- [Activity]:
In the listing below, find the line containing "over 1.8 us." and the line containing "over a microsecond.". Repeat exactly those two lines and every line between them, nothing more.

- [Input material]:
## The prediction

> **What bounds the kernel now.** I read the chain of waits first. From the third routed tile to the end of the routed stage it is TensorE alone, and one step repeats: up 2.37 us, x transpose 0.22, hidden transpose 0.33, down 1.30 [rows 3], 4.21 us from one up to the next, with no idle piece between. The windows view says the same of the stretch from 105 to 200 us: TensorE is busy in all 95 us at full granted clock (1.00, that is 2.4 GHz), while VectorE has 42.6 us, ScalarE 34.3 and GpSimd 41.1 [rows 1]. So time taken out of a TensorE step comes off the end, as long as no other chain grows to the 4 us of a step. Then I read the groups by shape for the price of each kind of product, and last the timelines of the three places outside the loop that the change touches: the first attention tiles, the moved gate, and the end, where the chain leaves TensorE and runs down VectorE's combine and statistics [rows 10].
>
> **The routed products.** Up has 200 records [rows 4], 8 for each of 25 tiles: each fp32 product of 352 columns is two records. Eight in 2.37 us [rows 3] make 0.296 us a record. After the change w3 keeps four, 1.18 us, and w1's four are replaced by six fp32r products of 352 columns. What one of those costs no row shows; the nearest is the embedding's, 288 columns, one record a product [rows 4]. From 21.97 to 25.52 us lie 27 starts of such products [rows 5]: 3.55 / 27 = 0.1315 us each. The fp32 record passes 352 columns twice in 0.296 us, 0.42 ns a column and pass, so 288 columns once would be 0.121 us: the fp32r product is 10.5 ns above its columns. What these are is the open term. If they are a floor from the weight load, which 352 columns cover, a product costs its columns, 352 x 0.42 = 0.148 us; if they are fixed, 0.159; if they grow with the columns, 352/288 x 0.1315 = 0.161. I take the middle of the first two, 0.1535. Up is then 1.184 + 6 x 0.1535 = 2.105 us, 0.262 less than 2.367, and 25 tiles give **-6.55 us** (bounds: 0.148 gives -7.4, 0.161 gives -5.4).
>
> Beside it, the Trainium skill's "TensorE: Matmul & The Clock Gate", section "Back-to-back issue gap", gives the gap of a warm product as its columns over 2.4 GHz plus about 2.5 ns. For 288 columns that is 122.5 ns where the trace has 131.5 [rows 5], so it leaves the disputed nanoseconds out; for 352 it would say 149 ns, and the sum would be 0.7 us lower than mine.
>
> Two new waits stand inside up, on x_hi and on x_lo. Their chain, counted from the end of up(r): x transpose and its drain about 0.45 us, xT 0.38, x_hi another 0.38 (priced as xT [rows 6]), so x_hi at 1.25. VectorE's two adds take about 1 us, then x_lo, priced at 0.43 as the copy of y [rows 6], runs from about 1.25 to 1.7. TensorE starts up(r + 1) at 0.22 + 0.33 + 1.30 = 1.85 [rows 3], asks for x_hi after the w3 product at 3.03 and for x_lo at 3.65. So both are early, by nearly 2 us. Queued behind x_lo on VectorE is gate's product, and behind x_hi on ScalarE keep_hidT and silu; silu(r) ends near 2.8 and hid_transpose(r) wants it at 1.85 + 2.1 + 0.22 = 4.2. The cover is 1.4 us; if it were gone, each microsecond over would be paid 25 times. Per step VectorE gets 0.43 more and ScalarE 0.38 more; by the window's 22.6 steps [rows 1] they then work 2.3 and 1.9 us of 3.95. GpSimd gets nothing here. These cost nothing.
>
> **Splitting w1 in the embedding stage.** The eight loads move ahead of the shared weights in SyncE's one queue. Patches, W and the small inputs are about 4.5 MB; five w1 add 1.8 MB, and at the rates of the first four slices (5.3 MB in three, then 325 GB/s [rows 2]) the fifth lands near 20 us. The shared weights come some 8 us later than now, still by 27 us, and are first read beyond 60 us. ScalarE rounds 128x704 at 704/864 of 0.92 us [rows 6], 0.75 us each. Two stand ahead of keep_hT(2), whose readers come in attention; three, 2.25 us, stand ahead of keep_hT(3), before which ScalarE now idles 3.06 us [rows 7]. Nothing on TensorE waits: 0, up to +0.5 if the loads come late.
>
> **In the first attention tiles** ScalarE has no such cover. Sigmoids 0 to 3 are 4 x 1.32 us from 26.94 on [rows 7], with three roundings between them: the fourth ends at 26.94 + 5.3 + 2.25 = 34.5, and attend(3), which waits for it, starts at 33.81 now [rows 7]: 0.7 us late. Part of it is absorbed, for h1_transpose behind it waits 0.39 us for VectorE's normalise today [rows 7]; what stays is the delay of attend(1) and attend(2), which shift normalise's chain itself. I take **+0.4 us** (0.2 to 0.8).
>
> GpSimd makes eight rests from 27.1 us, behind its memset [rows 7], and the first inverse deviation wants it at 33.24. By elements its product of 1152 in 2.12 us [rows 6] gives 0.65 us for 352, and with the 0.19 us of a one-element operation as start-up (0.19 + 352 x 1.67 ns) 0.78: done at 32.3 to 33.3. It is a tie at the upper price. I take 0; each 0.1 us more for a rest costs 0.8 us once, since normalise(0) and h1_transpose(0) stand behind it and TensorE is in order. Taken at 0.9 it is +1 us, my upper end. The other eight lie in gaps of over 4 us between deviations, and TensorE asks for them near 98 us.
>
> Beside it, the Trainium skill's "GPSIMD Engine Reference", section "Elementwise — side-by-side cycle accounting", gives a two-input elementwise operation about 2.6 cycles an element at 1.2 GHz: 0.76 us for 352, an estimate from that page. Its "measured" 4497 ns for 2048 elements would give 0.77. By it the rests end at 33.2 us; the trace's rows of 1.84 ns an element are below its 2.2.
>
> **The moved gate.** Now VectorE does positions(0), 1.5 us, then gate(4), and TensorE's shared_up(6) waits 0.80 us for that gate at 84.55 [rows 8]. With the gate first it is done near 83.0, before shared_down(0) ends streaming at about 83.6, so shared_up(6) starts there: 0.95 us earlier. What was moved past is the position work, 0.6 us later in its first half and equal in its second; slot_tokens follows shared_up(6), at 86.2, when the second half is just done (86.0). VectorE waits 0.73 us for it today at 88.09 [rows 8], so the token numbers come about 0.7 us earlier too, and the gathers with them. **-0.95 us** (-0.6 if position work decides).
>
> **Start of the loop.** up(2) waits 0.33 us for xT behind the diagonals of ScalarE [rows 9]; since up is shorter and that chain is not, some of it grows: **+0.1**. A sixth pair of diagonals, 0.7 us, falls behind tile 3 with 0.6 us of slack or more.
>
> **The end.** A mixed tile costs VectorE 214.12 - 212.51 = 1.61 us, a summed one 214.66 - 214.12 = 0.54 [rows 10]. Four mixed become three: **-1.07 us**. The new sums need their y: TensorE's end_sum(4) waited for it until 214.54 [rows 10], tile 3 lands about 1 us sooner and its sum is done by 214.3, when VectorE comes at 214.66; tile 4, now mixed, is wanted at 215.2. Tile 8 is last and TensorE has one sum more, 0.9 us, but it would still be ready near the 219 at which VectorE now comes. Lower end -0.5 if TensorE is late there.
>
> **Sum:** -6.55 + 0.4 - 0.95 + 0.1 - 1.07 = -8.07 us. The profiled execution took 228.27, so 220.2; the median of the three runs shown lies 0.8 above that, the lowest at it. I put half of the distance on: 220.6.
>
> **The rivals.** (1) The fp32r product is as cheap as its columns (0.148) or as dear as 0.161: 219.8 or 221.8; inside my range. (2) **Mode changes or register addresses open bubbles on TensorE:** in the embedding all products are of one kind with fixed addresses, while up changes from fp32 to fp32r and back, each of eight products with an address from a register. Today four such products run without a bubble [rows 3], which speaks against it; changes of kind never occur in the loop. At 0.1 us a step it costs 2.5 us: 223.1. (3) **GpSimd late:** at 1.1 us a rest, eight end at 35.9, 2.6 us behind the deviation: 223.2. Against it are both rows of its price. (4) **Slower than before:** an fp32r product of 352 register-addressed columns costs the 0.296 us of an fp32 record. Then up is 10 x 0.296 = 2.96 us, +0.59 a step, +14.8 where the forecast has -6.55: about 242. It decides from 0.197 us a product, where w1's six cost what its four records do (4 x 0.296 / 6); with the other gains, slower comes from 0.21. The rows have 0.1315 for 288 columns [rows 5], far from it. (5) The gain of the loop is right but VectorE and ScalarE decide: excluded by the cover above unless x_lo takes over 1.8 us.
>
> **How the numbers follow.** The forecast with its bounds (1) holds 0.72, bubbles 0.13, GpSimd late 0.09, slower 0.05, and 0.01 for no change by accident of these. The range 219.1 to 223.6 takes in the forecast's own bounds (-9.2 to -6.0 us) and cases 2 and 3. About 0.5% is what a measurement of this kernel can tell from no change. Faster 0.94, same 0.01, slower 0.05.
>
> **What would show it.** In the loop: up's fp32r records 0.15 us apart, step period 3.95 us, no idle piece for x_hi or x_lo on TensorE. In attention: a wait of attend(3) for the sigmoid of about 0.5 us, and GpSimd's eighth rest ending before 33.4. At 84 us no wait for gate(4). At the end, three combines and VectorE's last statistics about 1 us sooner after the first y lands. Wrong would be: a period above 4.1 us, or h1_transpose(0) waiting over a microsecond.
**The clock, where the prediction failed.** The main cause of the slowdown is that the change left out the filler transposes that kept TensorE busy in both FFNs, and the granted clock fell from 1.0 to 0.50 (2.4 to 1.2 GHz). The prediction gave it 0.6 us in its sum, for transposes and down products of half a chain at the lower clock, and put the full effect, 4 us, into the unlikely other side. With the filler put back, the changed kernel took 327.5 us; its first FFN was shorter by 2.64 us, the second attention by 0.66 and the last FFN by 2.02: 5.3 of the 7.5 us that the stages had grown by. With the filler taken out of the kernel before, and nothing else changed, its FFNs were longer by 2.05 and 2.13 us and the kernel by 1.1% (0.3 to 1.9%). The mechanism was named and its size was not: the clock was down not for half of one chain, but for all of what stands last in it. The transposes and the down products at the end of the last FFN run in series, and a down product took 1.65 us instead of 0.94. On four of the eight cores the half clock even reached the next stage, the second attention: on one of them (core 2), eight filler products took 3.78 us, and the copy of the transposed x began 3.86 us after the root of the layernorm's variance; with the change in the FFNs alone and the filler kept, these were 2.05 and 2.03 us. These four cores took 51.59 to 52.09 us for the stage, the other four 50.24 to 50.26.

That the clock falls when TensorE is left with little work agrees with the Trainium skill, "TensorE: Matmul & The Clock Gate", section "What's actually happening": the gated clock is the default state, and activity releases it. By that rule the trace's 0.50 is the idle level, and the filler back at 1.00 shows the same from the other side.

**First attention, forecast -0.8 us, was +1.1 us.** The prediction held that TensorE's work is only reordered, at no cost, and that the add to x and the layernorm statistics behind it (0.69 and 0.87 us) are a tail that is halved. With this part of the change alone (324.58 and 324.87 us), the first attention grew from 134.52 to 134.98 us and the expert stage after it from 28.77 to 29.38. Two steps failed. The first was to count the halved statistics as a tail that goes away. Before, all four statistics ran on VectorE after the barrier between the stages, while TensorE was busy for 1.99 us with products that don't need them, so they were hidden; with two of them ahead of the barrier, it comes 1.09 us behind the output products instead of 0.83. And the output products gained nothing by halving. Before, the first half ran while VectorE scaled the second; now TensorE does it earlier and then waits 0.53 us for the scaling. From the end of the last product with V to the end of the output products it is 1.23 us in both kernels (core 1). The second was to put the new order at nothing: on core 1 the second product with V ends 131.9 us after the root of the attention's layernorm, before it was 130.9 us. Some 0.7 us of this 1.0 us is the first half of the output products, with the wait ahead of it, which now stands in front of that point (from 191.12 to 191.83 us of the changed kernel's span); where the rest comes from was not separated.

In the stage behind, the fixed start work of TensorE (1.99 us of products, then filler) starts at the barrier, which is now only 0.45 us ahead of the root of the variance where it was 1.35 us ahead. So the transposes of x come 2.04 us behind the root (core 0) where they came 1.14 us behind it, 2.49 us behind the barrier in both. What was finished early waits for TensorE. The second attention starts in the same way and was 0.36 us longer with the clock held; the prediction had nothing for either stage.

- [Reply]:
> **The rivals.** (1) The fp32r product is as cheap as its columns (0.148) or as dear as 0.161: 219.8 or 221.8; inside my range. (2) **Mode changes or register addresses open bubbles on TensorE:** in the embedding all products are of one kind with fixed addresses, while up changes from fp32 to fp32r and back, each of eight products with an address from a register. Today four such products run without a bubble [rows 3], which speaks against it; changes of kind never occur in the loop. At 0.1 us a step it costs 2.5 us: 223.1. (3) **GpSimd late:** at 1.1 us a rest, eight end at 35.9, 2.6 us behind the deviation: 223.2. Against it are both rows of its price. (4) **Slower than before:** an fp32r product of 352 register-addressed columns costs the 0.296 us of an fp32 record. Then up is 10 x 0.296 = 2.96 us, +0.59 a step, +14.8 where the forecast has -6.55: about 242. It decides from 0.197 us a product, where w1's six cost what its four records do (4 x 0.296 / 6); with the other gains, slower comes from 0.21. The rows have 0.1315 for 288 columns [rows 5], far from it. (5) The gain of the loop is right but VectorE and ScalarE decide: excluded by the cover above unless x_lo takes over 1.8 us.
>
> **How the numbers follow.** The forecast with its bounds (1) holds 0.72, bubbles 0.13, GpSimd late 0.09, slower 0.05, and 0.01 for no change by accident of these. The range 219.1 to 223.6 takes in the forecast's own bounds (-9.2 to -6.0 us) and cases 2 and 3. About 0.5% is what a measurement of this kernel can tell from no change. Faster 0.94, same 0.01, slower 0.05.
>
> **What would show it.** In the loop: up's fp32r records 0.15 us apart, step period 3.95 us, no idle piece for x_hi or x_lo on TensorE. In attention: a wait of attend(3) for the sigmoid of about 0.5 us, and GpSimd's eighth rest ending before 33.4. At 84 us no wait for gate(4). At the end, three combines and VectorE's last statistics about 1 us sooner after the first y lands. Wrong would be: a period above 4.1 us, or h1_transpose(0) waiting over a microsecond.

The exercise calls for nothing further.